A small, cage-free or free-range farm will not be able to feed all the chickens whose egg production has waned. They can’t profitably “retire” hundreds of hens, so birds that are only a couple of years old will be killed by brutal methods, such as slow and painful gassing, being buried alive, or throat slashing, when they could (and want to) live many more years of life.
Getting eggs from a neighbor or small farm “down the street”
Hatcheries ship day-old chicks through the postal service without any legal
oversight. Unwanted males are often used as "packing filler."

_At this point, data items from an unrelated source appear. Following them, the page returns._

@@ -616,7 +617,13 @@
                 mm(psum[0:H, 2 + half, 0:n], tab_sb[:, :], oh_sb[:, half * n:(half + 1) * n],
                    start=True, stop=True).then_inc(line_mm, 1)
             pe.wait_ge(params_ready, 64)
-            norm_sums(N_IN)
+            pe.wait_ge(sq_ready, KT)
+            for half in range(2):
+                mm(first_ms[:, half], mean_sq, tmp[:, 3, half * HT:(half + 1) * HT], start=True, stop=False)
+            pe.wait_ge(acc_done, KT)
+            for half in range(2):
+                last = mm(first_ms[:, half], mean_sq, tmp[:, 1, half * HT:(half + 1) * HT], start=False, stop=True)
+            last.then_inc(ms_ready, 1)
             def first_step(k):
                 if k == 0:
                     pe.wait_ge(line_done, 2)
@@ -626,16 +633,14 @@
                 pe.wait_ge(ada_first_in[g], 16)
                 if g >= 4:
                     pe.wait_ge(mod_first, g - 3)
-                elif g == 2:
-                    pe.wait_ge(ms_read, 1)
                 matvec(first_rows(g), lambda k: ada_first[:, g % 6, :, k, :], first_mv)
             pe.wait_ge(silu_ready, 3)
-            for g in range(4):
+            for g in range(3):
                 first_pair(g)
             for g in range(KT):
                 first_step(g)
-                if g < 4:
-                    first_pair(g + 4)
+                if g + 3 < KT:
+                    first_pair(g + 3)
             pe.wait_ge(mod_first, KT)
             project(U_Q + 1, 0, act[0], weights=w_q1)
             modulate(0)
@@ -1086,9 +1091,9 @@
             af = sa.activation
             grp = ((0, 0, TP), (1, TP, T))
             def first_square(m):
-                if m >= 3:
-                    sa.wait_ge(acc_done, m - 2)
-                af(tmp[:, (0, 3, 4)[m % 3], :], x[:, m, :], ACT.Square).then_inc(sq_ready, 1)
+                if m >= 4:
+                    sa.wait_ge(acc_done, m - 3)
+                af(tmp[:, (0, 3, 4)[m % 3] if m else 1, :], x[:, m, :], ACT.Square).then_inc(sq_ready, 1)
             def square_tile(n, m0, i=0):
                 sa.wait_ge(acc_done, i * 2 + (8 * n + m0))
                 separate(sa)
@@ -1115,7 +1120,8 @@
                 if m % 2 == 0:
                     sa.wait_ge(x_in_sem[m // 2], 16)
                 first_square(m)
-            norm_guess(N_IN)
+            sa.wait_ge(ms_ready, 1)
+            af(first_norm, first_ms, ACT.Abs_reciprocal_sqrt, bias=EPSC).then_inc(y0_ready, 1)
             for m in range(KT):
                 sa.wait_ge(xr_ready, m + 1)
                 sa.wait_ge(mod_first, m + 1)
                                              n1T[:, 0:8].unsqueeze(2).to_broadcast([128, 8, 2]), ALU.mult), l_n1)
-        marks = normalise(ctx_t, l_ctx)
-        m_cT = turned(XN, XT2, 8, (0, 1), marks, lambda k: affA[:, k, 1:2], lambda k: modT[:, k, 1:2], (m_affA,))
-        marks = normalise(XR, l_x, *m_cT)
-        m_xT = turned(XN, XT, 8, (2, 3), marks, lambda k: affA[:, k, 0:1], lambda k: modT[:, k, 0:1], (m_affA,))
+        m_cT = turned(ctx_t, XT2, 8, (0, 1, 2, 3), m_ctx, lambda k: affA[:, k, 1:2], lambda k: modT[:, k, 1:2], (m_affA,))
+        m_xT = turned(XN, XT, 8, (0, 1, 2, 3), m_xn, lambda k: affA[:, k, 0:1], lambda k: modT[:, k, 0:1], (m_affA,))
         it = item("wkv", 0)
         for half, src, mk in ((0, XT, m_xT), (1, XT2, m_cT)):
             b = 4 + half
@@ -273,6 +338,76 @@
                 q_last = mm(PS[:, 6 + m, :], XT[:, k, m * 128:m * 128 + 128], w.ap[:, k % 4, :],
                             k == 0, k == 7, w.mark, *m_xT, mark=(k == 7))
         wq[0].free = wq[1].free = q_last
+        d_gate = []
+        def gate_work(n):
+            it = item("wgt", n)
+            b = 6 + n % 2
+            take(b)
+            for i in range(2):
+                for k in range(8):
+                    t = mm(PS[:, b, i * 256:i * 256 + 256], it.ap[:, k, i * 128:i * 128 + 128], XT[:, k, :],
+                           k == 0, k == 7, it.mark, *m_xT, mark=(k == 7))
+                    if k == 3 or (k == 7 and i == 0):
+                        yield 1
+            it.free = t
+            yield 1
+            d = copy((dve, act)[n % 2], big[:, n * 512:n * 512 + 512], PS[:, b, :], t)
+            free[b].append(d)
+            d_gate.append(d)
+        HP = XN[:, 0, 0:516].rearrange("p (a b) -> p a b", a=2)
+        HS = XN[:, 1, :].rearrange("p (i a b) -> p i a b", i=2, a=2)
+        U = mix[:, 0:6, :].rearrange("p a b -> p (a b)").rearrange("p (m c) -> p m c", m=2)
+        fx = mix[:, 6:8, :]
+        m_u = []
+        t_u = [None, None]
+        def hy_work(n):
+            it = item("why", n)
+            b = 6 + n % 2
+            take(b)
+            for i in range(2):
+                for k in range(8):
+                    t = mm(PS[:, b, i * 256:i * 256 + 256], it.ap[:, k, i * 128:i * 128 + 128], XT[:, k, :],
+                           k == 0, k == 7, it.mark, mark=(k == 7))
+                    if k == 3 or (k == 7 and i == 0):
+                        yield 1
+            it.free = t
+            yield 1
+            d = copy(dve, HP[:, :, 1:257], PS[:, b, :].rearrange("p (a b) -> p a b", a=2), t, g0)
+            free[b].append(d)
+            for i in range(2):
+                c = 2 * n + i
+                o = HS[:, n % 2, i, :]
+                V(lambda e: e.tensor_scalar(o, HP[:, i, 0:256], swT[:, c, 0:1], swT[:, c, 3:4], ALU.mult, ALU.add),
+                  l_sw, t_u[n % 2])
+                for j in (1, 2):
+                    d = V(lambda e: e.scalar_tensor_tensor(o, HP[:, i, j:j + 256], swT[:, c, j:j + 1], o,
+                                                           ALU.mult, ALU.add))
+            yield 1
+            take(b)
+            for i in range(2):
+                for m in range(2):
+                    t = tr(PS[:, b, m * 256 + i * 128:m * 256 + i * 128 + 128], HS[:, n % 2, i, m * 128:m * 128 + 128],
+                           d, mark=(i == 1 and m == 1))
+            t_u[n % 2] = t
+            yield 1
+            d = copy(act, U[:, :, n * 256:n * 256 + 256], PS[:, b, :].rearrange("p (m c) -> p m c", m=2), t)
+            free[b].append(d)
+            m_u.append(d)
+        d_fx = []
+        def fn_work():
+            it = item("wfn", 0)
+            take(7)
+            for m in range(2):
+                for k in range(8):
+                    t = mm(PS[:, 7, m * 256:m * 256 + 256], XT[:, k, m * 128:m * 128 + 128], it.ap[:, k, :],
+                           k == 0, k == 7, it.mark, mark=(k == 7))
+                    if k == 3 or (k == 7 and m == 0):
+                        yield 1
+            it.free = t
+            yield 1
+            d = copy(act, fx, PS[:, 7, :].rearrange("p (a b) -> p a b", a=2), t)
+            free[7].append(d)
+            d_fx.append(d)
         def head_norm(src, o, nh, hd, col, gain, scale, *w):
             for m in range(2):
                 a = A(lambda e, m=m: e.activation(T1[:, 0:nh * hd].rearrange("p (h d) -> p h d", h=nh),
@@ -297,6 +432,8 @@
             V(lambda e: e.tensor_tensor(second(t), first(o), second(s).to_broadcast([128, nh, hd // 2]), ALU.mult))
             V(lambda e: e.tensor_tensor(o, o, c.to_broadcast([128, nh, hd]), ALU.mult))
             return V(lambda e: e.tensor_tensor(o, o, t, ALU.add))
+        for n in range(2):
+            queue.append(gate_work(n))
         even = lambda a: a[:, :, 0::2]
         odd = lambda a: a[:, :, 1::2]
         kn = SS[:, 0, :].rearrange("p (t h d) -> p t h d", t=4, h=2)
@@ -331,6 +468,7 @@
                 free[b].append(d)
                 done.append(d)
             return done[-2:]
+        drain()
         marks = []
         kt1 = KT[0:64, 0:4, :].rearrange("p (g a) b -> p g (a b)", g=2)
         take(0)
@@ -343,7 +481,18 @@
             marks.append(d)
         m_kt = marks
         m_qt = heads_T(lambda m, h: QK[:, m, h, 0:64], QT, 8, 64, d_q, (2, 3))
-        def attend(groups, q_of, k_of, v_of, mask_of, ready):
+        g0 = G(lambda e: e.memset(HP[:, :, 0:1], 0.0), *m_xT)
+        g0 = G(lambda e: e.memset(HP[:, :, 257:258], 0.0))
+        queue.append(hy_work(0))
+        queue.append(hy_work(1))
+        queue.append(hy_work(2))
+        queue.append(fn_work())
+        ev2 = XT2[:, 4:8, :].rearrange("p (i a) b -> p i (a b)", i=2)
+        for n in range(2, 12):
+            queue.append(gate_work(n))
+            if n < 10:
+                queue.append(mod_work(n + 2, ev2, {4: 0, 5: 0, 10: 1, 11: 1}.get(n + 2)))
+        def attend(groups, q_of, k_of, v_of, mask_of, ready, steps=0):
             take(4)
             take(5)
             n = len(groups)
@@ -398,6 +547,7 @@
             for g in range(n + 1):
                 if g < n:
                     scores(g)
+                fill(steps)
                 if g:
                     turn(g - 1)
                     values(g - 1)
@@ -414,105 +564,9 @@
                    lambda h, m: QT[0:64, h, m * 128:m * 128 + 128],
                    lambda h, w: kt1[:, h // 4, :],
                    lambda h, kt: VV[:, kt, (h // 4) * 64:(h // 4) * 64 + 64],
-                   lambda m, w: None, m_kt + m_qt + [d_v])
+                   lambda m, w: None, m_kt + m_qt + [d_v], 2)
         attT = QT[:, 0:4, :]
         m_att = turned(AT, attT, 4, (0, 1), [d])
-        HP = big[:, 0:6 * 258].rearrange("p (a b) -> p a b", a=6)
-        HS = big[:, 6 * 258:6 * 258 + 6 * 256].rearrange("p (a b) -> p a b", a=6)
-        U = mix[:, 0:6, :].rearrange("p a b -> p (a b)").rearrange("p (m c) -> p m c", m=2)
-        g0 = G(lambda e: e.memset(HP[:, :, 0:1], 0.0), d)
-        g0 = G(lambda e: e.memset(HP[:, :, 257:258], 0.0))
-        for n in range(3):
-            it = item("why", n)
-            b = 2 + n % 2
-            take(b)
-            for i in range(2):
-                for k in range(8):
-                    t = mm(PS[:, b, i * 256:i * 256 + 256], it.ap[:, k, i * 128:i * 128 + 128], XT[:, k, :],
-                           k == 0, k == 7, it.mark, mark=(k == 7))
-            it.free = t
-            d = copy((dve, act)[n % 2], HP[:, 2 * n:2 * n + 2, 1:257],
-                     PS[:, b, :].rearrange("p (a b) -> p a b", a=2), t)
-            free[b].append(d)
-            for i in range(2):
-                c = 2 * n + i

Hatcheries ship day-old chicks through the postal service without any legal
oversight. Unwanted males are often used as “packing filler.”
Photo: Farm
Sanctuary
There may be scenarios where someone is able to get eggs from a neighbor or a small farm in their area. And perhaps the hens appear to be living “the good life” on this farm or in a backyard. Why can’t we then eat these eggs?
First of all, you don’t know the whole story. Even a neighbor could have purchased the chicks from a feed store or from mail order, thereby giving money to the cruel hatchery industry and subjecting newborn chicks to the horrors of being shipped through the mail. The only ethical way to obtain a chicken is to rescue her from a sanctuary, humane society, or from a bad situation.
But even if the hens were rescued, have a clean, protected enclosure, and will be able to live out their lives in peace (which is rarely the case), we still should not eat their eggs. Such an improbable situation could only feed very few people in a rural area with access to this backyard or small farm. This operation would not be able to consistently supply the neighborhood, or local restaurants or groceries, for that matter.
To be profitable, they would have to start purchasing chicks and “getting rid of” the chickens that are not producing efficiently. They would need to start keeping more hens in a smaller space, and so it starts; going down the same road that led us to industrial, factory farming.
This romanticized notion that we can go back to pastoral days of small, ethical farming is a delusion. Confining, breeding and farming animals for their flesh and bodily secretions was never humane.
As long as we consider eggs food, the probability for exploitation will always be present. “Humane” farming of chickens to feed the billions of people on the planet is impossible.
Identifying as Vegan
It’s important that we identify as vegans, abstaining from all meat, dairy and eggs. You may eat only eggs that you think are ethical, but you are then identifying as an egg eater.
Let’s say that you are at a friend’s house and she baked some muffins. She says there are eggs in them, but they are from a “good source.” Because you eat eggs, you believe her, and don’t think much about it and eat a muffin.
But that “good source” could be a cage-free farm where the hens are debeaked, never feel the sun on their feathers, or the earth beneath them, and live a short, miserable life.
The better scenario is to say, “Thanks, but I’m vegan,” and not eat the muffin. This demonstrates that it is highly suspect that the eggs were from happy hens, and that we are choosing not to exploit animals for their bodies anymore. You can then bake some delicious vegan muffins for your friend to try next time!
As long as a hen’s eggs, or her flesh, are considered food, there is the potential for abuse. Assuming that we can feed the billions of people on the planet with “backyard” eggs is a fantasy.
As I say in my book, The Ultimate Betrayal, “It is not our methods of animal agriculture that need to change, it is our unwillingness to give up animal products and animal farming.” We must stop this cycle of use and abuse, live a truly cruelty-free, vegan lifestyle, and stop eating eggs.